In the entries below, filter for the word "time" and copy every matching line.

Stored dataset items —
* * * * * * *

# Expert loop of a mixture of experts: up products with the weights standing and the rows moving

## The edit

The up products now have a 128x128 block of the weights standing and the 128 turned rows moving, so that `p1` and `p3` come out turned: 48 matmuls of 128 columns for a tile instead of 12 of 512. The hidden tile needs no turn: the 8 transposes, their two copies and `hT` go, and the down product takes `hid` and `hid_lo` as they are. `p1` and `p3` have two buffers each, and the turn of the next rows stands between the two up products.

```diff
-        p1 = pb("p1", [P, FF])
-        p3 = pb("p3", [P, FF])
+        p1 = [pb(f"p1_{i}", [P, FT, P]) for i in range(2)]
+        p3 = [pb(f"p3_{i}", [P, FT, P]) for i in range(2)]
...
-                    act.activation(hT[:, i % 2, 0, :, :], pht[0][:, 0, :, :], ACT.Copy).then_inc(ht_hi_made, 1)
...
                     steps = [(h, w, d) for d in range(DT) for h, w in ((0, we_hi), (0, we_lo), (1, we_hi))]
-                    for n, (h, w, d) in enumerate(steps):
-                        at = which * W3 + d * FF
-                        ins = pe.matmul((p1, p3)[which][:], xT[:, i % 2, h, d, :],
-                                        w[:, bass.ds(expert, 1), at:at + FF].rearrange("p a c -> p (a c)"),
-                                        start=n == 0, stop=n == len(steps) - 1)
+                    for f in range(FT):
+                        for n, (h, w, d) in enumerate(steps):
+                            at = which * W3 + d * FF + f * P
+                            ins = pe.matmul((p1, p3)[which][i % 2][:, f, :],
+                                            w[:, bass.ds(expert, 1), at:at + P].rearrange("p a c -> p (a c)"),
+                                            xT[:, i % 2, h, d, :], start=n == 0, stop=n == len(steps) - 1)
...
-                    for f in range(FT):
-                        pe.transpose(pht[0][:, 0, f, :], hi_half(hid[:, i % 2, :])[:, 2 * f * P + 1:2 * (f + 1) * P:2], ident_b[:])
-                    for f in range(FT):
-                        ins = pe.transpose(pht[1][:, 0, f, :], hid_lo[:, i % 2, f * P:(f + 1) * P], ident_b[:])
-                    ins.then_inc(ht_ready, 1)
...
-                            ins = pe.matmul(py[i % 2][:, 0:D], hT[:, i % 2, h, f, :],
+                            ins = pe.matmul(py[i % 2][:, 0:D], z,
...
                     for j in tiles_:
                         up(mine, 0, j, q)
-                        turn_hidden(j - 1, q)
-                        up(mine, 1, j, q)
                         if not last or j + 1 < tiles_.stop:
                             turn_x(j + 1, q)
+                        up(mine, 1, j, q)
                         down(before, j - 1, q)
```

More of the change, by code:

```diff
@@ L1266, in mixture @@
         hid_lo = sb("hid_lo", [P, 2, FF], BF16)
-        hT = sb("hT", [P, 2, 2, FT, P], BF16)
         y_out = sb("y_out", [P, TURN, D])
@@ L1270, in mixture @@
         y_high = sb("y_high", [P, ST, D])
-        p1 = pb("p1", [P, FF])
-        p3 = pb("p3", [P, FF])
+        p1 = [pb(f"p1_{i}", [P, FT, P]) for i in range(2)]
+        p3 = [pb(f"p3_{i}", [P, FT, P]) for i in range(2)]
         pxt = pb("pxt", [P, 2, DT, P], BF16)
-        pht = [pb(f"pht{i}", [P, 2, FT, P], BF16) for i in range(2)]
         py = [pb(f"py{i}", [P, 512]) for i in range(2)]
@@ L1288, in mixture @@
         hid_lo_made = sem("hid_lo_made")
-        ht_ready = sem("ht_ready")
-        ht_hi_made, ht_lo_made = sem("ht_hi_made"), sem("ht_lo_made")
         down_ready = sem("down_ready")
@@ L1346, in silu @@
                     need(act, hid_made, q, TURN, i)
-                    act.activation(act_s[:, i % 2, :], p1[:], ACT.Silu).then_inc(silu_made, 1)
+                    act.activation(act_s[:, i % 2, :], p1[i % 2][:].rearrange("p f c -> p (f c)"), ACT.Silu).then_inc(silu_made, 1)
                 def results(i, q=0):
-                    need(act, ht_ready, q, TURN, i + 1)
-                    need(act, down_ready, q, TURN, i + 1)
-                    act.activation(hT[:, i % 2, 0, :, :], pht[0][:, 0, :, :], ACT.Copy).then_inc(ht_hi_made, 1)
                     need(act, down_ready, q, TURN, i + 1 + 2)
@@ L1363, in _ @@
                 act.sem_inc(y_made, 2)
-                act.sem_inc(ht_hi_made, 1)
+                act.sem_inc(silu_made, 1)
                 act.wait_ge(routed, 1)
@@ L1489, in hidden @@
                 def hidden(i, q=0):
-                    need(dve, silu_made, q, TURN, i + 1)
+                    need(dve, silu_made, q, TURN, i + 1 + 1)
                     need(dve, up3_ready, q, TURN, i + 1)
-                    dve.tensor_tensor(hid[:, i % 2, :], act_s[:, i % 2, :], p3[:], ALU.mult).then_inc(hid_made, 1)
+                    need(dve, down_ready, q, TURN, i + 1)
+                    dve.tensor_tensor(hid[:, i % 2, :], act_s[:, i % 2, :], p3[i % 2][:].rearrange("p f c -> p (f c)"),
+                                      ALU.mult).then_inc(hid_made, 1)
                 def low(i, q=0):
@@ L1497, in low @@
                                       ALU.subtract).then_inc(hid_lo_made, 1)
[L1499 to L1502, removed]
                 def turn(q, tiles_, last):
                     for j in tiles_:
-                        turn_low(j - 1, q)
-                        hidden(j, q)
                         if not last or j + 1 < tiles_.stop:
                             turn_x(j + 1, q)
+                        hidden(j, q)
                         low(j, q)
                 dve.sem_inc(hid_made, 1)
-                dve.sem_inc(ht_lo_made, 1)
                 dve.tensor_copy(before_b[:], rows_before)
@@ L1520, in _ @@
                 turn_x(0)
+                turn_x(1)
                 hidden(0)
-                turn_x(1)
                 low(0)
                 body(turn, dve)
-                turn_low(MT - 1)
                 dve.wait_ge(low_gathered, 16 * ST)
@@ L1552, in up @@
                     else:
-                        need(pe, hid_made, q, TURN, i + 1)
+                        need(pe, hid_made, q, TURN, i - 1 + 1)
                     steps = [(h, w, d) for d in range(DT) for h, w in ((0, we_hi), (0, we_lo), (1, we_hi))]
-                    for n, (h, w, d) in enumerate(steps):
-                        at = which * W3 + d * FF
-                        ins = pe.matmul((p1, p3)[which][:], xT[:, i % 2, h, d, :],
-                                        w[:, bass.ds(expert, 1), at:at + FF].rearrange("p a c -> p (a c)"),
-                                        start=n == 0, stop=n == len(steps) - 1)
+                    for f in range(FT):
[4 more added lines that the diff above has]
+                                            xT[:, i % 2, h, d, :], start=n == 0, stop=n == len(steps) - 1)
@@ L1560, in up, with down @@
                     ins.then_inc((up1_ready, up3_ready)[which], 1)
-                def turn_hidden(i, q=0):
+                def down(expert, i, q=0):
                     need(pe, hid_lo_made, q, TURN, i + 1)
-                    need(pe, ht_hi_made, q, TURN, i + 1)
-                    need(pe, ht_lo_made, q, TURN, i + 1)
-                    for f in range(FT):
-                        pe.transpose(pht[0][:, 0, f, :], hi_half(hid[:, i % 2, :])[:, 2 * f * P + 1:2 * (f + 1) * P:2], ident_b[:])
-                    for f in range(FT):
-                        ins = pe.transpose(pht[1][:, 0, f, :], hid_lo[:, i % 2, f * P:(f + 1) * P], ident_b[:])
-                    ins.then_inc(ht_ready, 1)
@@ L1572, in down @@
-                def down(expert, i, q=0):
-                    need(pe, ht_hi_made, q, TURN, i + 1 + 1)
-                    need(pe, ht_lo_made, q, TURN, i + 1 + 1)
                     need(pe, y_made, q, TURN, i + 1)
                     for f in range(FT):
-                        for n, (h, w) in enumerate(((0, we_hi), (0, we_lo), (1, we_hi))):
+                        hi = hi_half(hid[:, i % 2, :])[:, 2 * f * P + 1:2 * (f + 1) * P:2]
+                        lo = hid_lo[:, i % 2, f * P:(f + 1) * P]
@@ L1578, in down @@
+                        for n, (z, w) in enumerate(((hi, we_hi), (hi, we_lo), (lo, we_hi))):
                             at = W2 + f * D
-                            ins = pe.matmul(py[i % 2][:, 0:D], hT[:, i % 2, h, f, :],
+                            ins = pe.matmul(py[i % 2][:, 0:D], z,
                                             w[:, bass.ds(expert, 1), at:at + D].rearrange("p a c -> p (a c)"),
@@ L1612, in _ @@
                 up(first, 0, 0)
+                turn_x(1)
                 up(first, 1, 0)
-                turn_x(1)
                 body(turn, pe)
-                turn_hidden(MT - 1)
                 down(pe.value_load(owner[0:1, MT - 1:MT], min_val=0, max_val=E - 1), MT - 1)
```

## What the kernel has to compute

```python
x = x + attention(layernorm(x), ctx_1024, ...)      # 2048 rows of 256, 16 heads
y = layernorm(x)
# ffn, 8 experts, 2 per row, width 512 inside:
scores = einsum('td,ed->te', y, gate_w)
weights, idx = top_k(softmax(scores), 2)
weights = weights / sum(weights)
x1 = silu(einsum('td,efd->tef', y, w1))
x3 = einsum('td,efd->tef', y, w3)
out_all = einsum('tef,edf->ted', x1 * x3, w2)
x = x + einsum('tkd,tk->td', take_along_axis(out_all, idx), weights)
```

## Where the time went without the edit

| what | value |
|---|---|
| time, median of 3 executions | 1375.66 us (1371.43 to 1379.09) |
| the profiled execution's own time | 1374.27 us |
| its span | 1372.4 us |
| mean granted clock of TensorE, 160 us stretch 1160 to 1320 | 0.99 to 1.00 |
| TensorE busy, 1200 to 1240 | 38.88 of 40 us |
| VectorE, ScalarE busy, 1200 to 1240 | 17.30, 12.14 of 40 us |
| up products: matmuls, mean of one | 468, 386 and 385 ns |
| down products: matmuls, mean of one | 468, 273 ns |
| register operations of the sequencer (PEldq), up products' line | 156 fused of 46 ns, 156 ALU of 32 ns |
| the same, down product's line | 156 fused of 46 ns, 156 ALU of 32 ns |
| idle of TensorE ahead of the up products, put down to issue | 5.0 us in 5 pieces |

* * * * * * *

Solution to this task —
## Where the time went without the edit
| time, median of 3 executions | 1375.66 us (1371.43 to 1379.09) |
| the profiled execution's own time | 1374.27 us |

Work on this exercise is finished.